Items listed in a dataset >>
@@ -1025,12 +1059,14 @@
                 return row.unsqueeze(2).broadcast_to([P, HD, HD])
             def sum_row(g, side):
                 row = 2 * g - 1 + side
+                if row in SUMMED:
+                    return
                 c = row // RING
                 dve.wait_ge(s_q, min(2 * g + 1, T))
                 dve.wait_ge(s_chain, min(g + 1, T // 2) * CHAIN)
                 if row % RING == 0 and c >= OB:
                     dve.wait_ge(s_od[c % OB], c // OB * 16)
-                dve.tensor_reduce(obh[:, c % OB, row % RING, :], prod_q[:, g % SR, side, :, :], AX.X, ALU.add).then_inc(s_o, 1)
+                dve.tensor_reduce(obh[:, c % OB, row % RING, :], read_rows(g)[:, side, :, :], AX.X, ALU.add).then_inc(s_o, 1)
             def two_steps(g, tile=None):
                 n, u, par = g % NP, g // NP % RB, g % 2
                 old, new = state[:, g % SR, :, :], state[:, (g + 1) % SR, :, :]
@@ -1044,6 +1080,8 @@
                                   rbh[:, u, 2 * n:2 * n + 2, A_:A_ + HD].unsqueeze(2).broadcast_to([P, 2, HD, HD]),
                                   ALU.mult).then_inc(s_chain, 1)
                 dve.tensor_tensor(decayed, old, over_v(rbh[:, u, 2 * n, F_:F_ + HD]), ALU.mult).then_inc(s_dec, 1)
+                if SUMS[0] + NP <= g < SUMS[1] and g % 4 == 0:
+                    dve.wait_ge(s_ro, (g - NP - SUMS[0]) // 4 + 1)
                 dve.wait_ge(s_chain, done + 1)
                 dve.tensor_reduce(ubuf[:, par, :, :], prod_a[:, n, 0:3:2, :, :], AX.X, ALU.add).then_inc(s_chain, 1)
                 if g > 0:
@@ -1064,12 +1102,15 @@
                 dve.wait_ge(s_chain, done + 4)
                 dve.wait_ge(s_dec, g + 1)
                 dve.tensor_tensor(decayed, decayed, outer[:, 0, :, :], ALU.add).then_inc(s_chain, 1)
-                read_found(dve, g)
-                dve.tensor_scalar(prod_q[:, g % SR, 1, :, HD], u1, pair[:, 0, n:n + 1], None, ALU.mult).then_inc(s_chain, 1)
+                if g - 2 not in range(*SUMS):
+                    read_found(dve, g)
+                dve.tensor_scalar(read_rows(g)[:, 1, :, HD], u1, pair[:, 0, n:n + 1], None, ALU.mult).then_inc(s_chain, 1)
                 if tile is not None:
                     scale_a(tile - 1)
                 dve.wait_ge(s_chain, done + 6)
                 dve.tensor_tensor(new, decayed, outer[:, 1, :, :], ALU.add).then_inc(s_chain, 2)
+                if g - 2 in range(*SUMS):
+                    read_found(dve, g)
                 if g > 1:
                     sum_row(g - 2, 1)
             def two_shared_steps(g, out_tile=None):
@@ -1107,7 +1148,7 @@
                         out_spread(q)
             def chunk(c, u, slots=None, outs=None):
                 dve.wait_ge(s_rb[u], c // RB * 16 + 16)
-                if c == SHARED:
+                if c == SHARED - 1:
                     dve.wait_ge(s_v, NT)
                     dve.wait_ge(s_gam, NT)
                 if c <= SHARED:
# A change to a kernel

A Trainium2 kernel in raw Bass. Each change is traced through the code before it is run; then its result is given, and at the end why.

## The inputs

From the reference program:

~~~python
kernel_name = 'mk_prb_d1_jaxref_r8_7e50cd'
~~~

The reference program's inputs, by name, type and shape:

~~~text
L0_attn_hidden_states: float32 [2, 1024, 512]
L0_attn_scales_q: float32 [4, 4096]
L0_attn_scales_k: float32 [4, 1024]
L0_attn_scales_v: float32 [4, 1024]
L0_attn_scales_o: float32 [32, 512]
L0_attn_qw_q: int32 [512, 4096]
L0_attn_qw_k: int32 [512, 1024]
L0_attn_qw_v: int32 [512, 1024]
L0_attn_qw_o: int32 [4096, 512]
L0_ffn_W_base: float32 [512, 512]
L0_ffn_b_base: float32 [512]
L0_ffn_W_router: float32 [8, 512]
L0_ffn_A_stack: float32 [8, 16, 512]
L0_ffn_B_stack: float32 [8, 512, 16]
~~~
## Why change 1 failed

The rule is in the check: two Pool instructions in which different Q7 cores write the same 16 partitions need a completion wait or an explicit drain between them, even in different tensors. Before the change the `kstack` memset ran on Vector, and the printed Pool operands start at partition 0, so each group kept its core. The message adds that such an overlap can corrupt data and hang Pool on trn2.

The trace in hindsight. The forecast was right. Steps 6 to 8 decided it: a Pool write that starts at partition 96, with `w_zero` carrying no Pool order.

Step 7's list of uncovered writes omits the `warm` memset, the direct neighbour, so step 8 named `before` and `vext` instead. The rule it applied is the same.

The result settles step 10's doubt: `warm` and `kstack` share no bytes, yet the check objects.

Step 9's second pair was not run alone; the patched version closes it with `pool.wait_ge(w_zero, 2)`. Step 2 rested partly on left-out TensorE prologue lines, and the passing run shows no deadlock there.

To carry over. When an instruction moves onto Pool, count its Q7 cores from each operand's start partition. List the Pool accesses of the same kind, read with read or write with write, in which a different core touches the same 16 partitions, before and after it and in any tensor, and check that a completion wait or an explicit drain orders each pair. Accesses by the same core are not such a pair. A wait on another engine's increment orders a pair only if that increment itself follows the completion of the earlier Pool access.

Problem to work on >> The response must consist of the lines above, from the first one through the line containing "dve.tensor_tensor(decayed, old, over_v(rbh[:, u, 2", reproduced exactly.

Finished exercise >>
@@ -1025,12 +1059,14 @@
                 return row.unsqueeze(2).broadcast_to([P, HD, HD])
             def sum_row(g, side):
                 row = 2 * g - 1 + side
+                if row in SUMMED:
+                    return
                 c = row // RING
                 dve.wait_ge(s_q, min(2 * g + 1, T))
                 dve.wait_ge(s_chain, min(g + 1, T // 2) * CHAIN)
                 if row % RING == 0 and c >= OB:
                     dve.wait_ge(s_od[c % OB], c // OB * 16)
-                dve.tensor_reduce(obh[:, c % OB, row % RING, :], prod_q[:, g % SR, side, :, :], AX.X, ALU.add).then_inc(s_o, 1)
+                dve.tensor_reduce(obh[:, c % OB, row % RING, :], read_rows(g)[:, side, :, :], AX.X, ALU.add).then_inc(s_o, 1)
             def two_steps(g, tile=None):
                 n, u, par = g % NP, g // NP % RB, g % 2
                 old, new = state[:, g % SR, :, :], state[:, (g + 1) % SR, :, :]
@@ -1044,6 +1080,8 @@
                                   rbh[:, u, 2 * n:2 * n + 2, A_:A_ + HD].unsqueeze(2).broadcast_to([P, 2, HD, HD]),
                                   ALU.mult).then_inc(s_chain, 1)
                 dve.tensor_tensor(decayed, old, over_v(rbh[:, u, 2 * n, F_:F_ + HD]), ALU.mult).then_inc(s_dec, 1)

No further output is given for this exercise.